The sentencing judge, recommended the NSW government pursue reparation of the stolen millions from the former union “boss”.
With almost half of his four-year sentence having been served, it would seem that not one cent of those stolen millions has been repaid.
Why is this so?
Well having made representations to both my local NSW Labor local member and to the Liberal member for Kiama asking that very question it remains unexplained.
Steal a $4.25 packet of M&Ms and you could be up for seven months in the pokey.

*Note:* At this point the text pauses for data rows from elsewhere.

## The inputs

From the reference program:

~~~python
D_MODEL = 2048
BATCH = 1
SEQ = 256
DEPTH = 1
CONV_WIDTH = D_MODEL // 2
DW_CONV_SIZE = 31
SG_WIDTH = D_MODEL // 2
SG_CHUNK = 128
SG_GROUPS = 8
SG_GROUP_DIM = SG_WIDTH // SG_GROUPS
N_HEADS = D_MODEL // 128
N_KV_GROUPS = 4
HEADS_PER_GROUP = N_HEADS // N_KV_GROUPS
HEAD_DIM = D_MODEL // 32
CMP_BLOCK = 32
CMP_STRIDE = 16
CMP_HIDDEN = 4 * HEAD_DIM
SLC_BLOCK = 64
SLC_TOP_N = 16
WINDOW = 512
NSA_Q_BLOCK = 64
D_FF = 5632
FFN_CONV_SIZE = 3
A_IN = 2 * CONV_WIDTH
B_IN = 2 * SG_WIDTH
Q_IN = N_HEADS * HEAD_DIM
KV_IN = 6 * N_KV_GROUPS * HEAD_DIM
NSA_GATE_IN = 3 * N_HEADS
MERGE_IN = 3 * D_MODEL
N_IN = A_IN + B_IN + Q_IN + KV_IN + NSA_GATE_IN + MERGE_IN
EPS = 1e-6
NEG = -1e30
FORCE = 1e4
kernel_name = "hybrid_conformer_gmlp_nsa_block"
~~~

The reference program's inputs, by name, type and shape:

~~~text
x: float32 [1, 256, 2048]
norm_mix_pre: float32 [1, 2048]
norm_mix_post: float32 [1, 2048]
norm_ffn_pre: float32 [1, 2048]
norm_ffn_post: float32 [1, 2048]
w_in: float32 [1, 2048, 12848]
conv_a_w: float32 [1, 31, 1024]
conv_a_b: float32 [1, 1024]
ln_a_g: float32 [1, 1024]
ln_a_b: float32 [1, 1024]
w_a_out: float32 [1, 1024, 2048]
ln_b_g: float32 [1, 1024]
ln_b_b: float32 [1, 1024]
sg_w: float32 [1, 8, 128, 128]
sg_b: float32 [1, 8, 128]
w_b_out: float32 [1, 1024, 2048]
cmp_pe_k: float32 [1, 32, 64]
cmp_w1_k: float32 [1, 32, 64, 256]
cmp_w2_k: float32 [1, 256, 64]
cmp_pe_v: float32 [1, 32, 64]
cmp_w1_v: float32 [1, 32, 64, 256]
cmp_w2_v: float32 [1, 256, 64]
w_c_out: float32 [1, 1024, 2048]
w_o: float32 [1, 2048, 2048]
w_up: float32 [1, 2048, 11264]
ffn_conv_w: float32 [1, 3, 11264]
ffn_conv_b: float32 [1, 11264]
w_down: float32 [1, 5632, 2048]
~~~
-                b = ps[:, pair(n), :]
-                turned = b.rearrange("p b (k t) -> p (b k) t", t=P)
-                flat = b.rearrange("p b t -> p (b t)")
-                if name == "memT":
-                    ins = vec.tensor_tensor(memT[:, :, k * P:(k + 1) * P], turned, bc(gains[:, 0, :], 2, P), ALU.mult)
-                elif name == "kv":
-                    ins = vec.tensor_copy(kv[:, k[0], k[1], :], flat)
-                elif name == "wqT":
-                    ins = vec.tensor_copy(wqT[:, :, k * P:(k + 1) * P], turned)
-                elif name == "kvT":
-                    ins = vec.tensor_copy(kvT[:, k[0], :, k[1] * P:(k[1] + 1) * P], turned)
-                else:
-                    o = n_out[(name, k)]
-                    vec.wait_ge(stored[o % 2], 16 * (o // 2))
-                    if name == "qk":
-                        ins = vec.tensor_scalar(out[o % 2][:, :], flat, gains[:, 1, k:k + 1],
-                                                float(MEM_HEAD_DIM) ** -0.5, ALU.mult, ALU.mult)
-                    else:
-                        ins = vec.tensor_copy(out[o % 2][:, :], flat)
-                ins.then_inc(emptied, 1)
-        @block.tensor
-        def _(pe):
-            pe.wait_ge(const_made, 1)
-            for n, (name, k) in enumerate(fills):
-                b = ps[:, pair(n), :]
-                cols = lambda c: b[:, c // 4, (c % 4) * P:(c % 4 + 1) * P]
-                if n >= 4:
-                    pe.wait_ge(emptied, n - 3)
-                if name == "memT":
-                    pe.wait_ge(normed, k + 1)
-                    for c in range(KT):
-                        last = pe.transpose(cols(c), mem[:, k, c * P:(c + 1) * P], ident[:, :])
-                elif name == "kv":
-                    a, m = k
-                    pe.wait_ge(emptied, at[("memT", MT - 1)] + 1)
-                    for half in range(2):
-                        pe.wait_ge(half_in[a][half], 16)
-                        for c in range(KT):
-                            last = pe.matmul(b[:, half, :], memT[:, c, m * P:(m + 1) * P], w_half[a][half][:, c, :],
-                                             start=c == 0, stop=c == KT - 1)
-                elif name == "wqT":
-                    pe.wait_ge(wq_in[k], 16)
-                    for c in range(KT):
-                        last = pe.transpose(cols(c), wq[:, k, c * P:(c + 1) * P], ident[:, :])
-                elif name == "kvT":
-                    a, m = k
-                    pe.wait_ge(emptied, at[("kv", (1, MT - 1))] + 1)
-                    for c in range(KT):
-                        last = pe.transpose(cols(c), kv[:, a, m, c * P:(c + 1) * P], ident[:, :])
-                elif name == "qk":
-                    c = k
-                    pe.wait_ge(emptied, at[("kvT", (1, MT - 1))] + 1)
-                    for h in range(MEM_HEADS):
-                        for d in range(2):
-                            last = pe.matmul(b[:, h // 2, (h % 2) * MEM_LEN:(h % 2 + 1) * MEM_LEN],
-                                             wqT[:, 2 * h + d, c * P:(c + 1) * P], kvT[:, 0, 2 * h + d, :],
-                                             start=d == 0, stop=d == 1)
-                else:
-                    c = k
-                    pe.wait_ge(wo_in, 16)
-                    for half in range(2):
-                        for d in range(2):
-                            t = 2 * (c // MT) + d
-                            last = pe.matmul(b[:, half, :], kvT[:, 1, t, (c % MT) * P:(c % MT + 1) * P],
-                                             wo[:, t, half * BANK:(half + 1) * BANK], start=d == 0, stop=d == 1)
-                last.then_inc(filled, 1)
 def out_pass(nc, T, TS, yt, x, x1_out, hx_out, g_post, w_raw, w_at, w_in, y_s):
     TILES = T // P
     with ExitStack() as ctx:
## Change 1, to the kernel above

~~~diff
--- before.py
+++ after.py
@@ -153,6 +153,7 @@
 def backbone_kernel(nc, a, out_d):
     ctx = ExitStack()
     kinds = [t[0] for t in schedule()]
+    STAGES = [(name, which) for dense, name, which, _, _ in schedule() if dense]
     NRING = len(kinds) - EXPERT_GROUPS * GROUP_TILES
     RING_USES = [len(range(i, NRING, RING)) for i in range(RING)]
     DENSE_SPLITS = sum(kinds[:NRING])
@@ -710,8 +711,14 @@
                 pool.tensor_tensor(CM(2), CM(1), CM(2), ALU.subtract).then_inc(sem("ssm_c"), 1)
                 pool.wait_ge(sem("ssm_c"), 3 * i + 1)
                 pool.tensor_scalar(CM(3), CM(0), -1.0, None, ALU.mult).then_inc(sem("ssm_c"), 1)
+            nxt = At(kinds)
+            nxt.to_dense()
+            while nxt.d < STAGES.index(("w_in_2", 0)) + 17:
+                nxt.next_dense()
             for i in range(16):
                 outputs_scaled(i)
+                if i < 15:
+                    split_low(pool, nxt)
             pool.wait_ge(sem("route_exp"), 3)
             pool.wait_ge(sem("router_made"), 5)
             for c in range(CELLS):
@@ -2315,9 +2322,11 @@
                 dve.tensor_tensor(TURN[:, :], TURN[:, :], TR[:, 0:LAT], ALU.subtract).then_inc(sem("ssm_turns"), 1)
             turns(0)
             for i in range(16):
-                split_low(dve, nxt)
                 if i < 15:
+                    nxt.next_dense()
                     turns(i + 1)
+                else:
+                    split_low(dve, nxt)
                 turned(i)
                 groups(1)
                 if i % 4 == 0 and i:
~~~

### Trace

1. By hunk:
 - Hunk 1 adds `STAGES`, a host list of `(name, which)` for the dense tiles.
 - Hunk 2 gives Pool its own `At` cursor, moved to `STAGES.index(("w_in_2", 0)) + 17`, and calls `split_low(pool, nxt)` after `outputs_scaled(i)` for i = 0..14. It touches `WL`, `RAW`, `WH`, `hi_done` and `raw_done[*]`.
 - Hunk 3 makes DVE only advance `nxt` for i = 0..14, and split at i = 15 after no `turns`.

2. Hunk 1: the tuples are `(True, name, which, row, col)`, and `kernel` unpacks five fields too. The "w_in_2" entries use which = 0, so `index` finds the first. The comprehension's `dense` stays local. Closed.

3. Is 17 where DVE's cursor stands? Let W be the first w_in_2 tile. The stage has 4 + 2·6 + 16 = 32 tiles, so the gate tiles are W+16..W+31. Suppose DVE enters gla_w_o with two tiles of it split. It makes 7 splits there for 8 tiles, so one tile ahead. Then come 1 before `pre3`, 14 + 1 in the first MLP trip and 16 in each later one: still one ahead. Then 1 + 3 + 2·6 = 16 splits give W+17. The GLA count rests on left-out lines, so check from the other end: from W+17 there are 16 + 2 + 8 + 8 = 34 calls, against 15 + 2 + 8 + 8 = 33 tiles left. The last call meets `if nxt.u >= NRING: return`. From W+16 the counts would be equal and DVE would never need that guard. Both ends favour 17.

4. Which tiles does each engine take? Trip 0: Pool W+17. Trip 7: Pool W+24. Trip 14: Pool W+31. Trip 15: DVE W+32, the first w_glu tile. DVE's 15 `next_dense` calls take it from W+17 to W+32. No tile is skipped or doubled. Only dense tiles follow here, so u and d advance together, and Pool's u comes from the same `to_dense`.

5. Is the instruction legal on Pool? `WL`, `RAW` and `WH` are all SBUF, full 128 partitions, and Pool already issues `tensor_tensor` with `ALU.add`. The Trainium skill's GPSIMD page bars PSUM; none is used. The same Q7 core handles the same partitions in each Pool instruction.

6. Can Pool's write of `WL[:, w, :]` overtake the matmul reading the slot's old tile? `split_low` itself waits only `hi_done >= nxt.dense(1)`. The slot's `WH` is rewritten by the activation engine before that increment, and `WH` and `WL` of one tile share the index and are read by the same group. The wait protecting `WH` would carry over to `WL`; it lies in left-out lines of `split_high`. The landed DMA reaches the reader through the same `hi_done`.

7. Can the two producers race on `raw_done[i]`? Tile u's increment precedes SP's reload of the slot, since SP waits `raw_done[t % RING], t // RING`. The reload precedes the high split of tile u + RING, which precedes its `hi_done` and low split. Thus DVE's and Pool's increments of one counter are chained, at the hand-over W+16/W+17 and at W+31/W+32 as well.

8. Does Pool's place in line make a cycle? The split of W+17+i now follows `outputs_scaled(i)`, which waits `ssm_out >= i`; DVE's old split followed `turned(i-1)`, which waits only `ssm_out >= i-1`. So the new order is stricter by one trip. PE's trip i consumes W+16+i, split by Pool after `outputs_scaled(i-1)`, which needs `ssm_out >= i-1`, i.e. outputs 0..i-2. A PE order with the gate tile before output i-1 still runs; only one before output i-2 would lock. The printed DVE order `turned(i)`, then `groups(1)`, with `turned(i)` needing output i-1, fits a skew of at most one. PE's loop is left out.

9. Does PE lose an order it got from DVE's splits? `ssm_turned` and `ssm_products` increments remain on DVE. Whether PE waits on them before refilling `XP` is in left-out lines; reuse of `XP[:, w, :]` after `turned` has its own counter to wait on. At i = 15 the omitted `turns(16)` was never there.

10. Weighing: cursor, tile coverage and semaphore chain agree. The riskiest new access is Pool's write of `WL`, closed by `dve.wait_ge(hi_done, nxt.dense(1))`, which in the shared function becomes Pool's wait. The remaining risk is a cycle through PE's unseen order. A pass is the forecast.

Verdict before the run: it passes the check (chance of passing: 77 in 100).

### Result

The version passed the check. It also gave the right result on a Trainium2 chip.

Steal millions from the people of NSW and apparently, you get to keep it as a condition of doing four years of easy time.
Barry Swan, Balgownie
A PERFECT EXAMPLE
New Zealand prime minister Jacinda Arden is achieving good things for her country.
She has recently announced a 12-month pay freeze on her country’s politicians saying they are already paid well enough.
What a remarkable lady.
That would never happen here in this country with our politicians ever.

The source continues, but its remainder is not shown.